The station now has taken over the old town hall, providing office space and a place to display trophies earned during the days of waterball competitions.
“Our department was widely known for waterball,” Byrer said. They were the 1969 waterball champions at the Marshall County Blueberry Festival.
They also have a place to hang the 1888 charter of the department dated July 2, 1888. However, consideration started April 5, 1886. The document carries the name of the charter members and members of the fire department.
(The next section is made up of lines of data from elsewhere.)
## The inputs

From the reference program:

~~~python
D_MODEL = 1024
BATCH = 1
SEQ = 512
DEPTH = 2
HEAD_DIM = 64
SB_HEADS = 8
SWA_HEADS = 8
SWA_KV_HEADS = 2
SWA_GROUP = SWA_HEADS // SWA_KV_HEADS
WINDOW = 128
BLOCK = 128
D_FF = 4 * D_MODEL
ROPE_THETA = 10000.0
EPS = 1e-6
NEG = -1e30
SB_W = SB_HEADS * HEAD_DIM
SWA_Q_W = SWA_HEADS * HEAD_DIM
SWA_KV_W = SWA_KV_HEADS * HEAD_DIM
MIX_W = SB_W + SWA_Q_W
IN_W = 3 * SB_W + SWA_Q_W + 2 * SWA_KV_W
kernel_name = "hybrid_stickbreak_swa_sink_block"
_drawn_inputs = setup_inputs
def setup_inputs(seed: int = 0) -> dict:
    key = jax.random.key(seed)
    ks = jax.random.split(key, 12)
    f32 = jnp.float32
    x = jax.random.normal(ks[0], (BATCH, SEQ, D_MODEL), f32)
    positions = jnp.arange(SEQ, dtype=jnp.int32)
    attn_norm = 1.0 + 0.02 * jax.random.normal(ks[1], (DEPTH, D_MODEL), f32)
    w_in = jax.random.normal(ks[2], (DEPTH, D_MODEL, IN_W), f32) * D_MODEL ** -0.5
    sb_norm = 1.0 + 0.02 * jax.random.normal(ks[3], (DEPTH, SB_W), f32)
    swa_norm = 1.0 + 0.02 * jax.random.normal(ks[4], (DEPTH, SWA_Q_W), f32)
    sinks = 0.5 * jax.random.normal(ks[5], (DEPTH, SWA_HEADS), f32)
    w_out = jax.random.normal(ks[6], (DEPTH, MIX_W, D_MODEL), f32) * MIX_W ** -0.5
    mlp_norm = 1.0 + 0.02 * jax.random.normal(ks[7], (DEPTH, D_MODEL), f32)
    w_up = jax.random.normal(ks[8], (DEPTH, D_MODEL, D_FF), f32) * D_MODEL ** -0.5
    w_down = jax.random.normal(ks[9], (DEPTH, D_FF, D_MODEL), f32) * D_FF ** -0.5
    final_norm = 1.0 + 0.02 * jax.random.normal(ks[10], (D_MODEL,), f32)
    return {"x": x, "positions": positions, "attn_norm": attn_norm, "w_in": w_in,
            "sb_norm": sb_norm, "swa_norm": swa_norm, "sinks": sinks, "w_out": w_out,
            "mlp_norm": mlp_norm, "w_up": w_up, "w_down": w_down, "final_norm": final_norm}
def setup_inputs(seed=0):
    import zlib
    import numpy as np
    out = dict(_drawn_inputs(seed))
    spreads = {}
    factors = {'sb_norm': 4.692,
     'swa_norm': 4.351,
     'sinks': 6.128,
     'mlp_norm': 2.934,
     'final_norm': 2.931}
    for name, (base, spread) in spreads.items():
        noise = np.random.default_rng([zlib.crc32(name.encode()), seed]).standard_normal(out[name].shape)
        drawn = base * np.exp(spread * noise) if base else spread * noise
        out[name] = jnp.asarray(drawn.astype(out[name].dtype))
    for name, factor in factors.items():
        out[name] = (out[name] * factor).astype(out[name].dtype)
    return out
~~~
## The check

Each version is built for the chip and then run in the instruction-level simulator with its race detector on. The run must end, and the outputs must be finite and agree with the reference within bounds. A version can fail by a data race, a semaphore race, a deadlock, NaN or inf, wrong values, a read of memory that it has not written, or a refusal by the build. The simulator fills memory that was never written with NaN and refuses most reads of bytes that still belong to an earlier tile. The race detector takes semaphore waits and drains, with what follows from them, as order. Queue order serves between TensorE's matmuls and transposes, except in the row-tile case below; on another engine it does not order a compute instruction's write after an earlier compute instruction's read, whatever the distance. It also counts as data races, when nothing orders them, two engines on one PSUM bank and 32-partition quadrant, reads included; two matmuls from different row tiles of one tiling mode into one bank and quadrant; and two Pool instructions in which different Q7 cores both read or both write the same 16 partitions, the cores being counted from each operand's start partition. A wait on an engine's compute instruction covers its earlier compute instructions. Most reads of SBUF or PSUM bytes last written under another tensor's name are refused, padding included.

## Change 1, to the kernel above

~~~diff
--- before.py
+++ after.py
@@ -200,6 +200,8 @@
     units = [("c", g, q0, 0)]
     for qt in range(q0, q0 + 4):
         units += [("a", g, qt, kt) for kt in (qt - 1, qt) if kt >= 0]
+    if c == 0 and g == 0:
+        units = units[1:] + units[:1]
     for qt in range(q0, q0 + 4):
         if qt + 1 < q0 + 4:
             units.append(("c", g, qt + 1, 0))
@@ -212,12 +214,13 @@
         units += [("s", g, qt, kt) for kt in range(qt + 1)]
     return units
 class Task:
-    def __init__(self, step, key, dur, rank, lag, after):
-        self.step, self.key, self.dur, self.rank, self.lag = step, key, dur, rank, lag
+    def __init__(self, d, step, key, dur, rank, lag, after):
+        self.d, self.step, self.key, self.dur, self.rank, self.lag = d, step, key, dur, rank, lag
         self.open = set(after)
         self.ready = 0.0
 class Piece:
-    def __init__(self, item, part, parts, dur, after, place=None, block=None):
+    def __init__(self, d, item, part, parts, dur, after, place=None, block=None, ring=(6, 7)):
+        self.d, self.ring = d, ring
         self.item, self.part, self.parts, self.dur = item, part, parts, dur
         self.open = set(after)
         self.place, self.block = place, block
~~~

Etna Green Fire Department is also known as being the first or second in the state as certified first responders. Milton noted he was part of the first responder group when it started around 1985. He recalls there was no first responder course at the time, so the instructor taught an emergency technician service course. “We couldn’t get certified as an ambulance service and we didn’t want to.”
The department owns its own non-transport ambulance refurbished from an old ambulance. “We do a lot of things ourselves. We don’t have to buy everything off the showroom floor. We’ll refurbish it,” Milton said.
In addition to the first responder vehicle, the department has five trucks.
“It’s all new equipment but not new. It’s new to us. We don’t have expenditures on new equipment. I’m lucky in the 10 years I’ve been chief, we’ve worked and gotten everybody up to date in their fire gear. The gear I was given was 20 years old then, that’s considered no good any more. We’ve upgraded tremendously. I’m happy with what we’ve been able to do.”
Currently the department has 15 members, with three added this spring. The newest one joined following a recent house fire.
“He came up and said he’d like to join the fire department. We put him to work rolling hose that night.”
Byrer stated there have been as many as 22 people on the department. “We’re looking for people, just like any other fire department in the county.”